Back outside, we joined the mass of humanity (and diggity-doggety) assembled in the courtyard for the main attraction – the dark red beer brewed by the monks. Because our tour of the church was supposed to have taken 30 minutes, we were told we’d have to wait for our table to be ready, so we spent the next 20 minutes or so patting dogs and dodging cigarette smoke outside. At least it was a beautiful sunny day.
Finally we were shown to our tables inside, where we were treated to a large pretzel with sweet mustard each, plus a glass of the local Dankel beer. We have formed a great group on the ship, mostly made up of fellow Aussies and some wonderful Canadians, with a few American couples thrown into the mix as well. Most of us have been together since Prague, and we’ve been having some great laughs over plenty of food, wine and of course, beer.
After the beers, it was time to walk the calories off with a stroll along the river to the cruise boat, pausing briefly at the obligatory flood level marker on the corner of the building.
The brochure had promised us a leisurely cruise on a small, locally operated cruise boat, back to Kelheim via the Danube Gorge, where our coach would be waiting to take us back to the ship. What they neglected to mention was that we’d be sharing that privilege with 540 other tourists, most of whom had just spent the afternoon loading up on beer, pretzels and sweet mustard.
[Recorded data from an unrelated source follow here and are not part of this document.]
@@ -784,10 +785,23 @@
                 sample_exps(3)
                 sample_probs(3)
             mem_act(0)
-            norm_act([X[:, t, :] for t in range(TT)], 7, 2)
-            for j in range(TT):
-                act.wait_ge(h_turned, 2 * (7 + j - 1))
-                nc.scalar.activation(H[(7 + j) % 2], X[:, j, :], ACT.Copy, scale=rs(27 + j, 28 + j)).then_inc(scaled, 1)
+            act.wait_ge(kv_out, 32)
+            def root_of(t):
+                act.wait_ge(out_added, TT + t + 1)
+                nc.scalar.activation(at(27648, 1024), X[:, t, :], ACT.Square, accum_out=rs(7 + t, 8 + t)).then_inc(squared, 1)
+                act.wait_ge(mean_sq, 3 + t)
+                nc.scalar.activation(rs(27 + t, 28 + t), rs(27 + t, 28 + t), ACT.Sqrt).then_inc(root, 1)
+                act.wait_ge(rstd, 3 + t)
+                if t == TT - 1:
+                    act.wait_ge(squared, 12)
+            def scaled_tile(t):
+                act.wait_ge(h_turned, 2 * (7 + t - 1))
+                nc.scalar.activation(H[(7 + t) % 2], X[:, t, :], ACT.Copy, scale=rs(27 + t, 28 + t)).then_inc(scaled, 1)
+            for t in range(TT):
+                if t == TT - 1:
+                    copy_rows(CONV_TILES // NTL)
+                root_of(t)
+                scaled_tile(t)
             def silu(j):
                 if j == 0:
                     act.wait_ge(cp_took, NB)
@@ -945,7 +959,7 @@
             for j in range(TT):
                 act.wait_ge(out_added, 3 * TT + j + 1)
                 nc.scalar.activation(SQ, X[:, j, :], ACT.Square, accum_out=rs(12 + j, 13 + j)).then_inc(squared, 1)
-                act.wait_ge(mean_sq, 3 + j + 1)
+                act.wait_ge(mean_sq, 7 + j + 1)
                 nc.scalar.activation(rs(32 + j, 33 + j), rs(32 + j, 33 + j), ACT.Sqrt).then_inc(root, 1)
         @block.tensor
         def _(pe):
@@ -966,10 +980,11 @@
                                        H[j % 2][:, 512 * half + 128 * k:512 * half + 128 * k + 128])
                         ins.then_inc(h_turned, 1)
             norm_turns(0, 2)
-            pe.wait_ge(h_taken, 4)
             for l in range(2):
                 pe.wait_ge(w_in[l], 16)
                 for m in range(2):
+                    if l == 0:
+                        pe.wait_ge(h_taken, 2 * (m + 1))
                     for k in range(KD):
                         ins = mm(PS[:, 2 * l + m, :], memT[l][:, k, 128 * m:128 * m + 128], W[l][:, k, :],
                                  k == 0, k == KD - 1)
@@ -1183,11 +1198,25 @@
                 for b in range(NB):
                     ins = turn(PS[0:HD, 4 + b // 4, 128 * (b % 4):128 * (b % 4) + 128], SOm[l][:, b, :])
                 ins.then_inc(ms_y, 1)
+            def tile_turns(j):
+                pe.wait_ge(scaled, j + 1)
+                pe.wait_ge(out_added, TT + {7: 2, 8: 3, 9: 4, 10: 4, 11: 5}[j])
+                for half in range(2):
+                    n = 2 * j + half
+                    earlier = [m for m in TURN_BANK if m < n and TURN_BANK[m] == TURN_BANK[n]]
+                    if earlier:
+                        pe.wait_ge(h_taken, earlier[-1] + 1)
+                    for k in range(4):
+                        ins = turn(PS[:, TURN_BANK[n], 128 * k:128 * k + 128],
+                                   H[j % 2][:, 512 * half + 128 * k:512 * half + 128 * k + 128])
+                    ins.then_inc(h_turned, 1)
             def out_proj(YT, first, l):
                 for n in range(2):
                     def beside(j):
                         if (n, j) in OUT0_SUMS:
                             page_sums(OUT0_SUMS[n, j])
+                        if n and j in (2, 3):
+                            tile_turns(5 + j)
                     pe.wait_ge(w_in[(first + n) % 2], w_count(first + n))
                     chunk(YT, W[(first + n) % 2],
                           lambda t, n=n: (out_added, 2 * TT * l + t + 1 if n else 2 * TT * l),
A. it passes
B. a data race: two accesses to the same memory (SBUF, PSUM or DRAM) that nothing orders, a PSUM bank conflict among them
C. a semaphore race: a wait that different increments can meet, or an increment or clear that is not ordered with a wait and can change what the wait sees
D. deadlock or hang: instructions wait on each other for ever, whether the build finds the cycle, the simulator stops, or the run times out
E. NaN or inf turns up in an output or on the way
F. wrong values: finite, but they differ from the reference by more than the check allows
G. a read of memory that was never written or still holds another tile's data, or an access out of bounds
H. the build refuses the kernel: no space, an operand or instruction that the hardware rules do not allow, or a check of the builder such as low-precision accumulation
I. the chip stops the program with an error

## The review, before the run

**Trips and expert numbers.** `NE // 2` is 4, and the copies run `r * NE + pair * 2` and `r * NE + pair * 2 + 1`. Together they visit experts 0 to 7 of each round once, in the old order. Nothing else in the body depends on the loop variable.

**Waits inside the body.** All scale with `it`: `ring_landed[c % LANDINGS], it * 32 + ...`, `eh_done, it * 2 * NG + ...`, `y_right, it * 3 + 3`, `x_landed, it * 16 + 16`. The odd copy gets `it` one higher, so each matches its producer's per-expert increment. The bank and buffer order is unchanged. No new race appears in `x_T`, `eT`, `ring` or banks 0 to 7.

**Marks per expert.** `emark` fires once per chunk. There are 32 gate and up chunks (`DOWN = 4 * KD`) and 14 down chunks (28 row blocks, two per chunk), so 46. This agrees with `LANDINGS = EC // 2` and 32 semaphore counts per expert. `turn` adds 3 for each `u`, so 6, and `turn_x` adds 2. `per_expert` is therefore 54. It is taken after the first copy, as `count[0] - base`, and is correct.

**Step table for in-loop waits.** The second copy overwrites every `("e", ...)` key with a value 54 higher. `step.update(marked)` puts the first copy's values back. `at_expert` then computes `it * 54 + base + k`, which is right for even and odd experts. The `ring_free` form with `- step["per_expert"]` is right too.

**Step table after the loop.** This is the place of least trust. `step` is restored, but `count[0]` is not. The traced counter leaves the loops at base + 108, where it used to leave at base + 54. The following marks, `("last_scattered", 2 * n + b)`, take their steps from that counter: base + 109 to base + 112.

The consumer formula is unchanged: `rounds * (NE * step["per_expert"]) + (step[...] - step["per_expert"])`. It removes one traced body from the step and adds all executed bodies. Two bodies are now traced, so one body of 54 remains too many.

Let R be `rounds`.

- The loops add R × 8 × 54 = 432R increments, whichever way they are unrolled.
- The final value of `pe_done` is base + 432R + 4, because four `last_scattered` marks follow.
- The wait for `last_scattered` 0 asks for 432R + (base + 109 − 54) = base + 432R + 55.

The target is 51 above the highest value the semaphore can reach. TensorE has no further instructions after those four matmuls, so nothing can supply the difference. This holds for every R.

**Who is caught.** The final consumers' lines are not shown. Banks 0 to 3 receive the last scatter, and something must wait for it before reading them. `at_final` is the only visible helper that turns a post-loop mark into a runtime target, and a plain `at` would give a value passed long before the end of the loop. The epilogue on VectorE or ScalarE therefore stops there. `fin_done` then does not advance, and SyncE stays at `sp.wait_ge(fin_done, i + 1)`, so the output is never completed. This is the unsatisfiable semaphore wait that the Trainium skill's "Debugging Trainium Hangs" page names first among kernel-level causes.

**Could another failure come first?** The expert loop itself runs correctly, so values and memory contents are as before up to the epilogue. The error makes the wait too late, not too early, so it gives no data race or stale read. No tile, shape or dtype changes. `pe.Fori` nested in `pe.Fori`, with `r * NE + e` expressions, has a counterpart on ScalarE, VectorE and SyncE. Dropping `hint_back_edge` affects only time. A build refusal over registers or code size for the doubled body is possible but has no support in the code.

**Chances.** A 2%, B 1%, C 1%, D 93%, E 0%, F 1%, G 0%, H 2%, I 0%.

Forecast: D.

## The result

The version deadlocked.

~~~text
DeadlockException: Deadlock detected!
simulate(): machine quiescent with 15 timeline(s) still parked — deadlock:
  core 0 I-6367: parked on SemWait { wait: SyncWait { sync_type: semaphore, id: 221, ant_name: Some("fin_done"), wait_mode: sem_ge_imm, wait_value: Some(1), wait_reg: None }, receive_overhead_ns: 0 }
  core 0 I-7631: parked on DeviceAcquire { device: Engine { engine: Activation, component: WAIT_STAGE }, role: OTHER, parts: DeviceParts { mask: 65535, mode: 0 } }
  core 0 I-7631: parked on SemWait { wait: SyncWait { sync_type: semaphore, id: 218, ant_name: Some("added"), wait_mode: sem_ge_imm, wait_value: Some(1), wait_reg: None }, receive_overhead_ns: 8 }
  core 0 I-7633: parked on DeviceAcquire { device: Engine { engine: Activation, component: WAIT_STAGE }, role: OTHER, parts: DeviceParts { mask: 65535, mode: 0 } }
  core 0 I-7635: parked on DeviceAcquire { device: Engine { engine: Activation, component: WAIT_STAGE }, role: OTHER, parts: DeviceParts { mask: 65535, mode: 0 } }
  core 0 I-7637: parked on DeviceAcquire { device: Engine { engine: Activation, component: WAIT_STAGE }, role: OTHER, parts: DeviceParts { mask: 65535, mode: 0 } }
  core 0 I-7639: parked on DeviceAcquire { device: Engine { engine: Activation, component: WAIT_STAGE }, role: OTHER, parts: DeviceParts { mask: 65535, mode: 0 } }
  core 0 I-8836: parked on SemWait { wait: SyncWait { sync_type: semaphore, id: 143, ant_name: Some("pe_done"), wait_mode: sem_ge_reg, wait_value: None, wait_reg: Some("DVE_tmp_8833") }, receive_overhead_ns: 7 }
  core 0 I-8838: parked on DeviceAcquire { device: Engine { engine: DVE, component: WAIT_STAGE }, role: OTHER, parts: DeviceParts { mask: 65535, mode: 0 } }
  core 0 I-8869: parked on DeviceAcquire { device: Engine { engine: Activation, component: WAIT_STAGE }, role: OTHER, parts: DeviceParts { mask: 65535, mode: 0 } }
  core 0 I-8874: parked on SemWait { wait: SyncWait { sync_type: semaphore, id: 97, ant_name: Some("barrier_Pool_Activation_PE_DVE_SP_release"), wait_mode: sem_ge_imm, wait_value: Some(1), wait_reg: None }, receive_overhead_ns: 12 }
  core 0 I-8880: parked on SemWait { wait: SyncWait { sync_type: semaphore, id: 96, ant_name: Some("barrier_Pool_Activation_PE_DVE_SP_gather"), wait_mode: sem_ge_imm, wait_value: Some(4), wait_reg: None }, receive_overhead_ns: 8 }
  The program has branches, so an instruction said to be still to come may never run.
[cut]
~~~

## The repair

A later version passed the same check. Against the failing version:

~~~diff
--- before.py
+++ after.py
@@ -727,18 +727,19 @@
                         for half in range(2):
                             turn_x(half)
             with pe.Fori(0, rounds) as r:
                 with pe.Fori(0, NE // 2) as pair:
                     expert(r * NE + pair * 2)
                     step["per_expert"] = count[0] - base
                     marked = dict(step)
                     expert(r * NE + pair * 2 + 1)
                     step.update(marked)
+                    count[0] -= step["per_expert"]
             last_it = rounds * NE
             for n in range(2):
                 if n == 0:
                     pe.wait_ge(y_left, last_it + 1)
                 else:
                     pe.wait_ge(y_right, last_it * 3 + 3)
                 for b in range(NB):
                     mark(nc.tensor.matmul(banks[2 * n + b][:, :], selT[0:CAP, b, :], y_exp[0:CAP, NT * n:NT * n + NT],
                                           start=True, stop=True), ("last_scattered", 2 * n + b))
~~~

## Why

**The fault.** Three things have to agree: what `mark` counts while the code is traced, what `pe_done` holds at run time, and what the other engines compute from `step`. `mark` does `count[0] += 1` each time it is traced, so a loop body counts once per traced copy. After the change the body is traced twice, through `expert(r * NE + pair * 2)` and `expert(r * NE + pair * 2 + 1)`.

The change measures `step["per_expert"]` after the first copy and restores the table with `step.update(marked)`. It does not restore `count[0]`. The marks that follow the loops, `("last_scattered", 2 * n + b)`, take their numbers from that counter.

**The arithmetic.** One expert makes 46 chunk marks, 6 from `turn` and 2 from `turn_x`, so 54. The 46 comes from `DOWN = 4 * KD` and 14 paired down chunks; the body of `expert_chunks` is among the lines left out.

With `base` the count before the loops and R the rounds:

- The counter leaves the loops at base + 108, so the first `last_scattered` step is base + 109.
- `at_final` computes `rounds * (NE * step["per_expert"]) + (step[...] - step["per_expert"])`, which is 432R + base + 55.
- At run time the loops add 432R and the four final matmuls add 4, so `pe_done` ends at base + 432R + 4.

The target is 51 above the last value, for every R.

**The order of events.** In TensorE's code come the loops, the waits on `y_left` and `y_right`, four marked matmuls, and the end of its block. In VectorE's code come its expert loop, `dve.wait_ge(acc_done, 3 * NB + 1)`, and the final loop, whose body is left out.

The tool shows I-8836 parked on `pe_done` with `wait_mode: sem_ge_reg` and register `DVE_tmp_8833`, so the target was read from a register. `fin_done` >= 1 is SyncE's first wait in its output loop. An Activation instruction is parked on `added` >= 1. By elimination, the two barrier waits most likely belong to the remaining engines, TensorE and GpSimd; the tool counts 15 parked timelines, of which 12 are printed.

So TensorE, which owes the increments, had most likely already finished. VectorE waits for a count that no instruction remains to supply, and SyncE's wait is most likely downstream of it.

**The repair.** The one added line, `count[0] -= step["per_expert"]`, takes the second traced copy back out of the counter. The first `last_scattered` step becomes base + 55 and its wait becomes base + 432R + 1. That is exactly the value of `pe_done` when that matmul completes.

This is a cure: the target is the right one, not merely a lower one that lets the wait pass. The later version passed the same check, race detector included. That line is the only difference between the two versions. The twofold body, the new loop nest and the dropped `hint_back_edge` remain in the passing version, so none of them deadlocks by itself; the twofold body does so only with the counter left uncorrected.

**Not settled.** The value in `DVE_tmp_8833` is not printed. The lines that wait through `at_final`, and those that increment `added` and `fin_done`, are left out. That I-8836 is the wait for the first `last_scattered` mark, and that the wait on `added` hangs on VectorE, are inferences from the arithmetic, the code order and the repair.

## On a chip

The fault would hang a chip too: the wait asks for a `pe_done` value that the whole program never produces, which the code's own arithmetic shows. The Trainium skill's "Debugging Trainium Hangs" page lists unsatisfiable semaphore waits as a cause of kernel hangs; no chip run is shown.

Still, we somehow managed to squeeze on, hold our collective breaths and allow ourselves just enough arm room to take some great snapshots of the stunning scenery through the gorge.
After some time we reached Kelheim, and surprisingly the boat managed to stay upright despite the mass rush to reach the exit. Whether it be on the roads or in multiple queues indoors, one thing German people don’t seem to have much time for is the ‘zipper method’ of merging traffic. Basically, it seems instead that you push your way in front of everyone you can until you reach a point where the person in front is bigger than you and likely to do you an injury, and then you yield. That’s of course unless you are a little old lady with a handbag, and then even the biggest oaf is fair game.
Back on the bus, it was about a 40 minute trip back to Regensburg, where we rejoined the ship and sat at the bar and ordered more Dankel beers, just for old time’s sake.